Single by Redfoo
- Released: September 8, 2013
- Recorded: 2013
- Genre: EDM
- Length: 3:36 (radio edit); 7:41 (video version);
- Label: Interscope
- Songwriter: Stefan Gordy
- Producer: Redfoo

Redfoo singles chronology
| "I'll Award You with My Body" (2013) | "Let's Get Ridiculous" (2013) | "Drop Girl" (2014) |

= Let's Get Ridiculous =

"Let's Get Ridiculous" is a song by American rapper Redfoo, also known for being half of the duo LMFAO. It was released on September 8, 2013. The song, written and produced by himself, debuted at number 1 on the Australian Singles Chart.
This song is currently the theme song for AC ROC, a professional wrestling independent wrestling tag team at Monster Factory. In 2018 it was used by MTV in promos for Jersey Shore Family Vacation.

==Music video==
The music video for this song was shot in Manly, New South Wales, whilst Redfoo was featured as a judge on the fifth season of The X Factor Australia.

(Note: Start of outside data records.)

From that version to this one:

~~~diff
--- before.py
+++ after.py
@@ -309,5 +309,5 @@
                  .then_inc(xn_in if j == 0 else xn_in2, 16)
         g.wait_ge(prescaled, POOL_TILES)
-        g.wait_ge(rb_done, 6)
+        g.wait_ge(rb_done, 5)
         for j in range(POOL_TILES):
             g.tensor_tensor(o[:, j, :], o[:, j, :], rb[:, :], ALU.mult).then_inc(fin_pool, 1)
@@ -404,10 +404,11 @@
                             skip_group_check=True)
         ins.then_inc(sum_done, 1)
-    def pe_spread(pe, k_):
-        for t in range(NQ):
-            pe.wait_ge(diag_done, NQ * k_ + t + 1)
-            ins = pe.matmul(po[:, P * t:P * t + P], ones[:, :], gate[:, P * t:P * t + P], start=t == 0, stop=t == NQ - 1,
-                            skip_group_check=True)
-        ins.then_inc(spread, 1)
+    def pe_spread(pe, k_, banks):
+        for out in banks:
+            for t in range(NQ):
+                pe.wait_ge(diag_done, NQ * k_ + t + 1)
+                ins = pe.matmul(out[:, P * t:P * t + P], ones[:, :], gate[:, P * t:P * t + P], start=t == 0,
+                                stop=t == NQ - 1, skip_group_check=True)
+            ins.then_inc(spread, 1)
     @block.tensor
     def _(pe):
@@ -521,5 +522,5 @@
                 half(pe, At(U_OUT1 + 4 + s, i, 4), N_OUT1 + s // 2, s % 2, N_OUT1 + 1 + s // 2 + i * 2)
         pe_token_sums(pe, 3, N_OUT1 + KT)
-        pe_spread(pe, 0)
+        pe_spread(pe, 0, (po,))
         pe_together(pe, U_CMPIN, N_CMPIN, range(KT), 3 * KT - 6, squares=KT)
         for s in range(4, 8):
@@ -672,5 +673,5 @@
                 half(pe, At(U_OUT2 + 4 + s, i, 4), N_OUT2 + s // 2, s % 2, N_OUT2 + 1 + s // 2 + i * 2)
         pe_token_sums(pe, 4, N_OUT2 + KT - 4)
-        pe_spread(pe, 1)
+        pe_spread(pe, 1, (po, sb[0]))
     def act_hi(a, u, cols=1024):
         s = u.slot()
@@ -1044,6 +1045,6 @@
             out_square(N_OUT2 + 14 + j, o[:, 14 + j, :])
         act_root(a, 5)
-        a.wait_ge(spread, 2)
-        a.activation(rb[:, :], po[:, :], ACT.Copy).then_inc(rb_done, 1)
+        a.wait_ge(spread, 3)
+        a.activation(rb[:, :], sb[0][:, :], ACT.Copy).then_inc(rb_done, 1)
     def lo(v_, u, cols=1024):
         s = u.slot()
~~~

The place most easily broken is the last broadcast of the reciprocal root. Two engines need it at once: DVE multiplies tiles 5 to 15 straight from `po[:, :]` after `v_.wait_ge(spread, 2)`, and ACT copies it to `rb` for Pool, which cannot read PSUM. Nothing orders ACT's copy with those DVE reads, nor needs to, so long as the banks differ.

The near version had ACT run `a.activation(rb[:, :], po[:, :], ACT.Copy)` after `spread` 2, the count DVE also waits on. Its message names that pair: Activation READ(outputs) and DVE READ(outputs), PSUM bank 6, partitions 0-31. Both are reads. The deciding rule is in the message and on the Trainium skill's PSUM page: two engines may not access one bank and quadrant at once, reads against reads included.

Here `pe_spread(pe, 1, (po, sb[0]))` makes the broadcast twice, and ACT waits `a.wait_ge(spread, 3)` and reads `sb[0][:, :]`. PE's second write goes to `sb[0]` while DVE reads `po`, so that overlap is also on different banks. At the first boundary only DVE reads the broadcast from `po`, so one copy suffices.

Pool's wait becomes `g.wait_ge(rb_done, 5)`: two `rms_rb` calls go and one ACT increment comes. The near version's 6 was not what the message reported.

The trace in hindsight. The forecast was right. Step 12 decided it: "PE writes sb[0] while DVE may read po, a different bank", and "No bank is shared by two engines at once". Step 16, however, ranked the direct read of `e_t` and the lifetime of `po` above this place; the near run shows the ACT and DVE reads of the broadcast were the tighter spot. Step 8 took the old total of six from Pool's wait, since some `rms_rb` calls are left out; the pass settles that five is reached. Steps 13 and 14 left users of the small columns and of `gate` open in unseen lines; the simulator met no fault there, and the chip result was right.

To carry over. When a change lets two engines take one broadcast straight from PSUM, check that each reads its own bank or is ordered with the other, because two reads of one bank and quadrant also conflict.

His then-girlfriend, former world number one tennis player, Victoria Azarenka, makes a cameo appearance in the video clip as a flight attendant.

The Footy Show panellist Darryl Brohman parodied the song's music video in early February 2014, which was also shot in Manly, New South Wales. Its lyrics references the famous refereeing outbursts made by Manly-Warringah Sea Eagles coach Geoff Toovey during a National Rugby League (NRL) match in August 2013.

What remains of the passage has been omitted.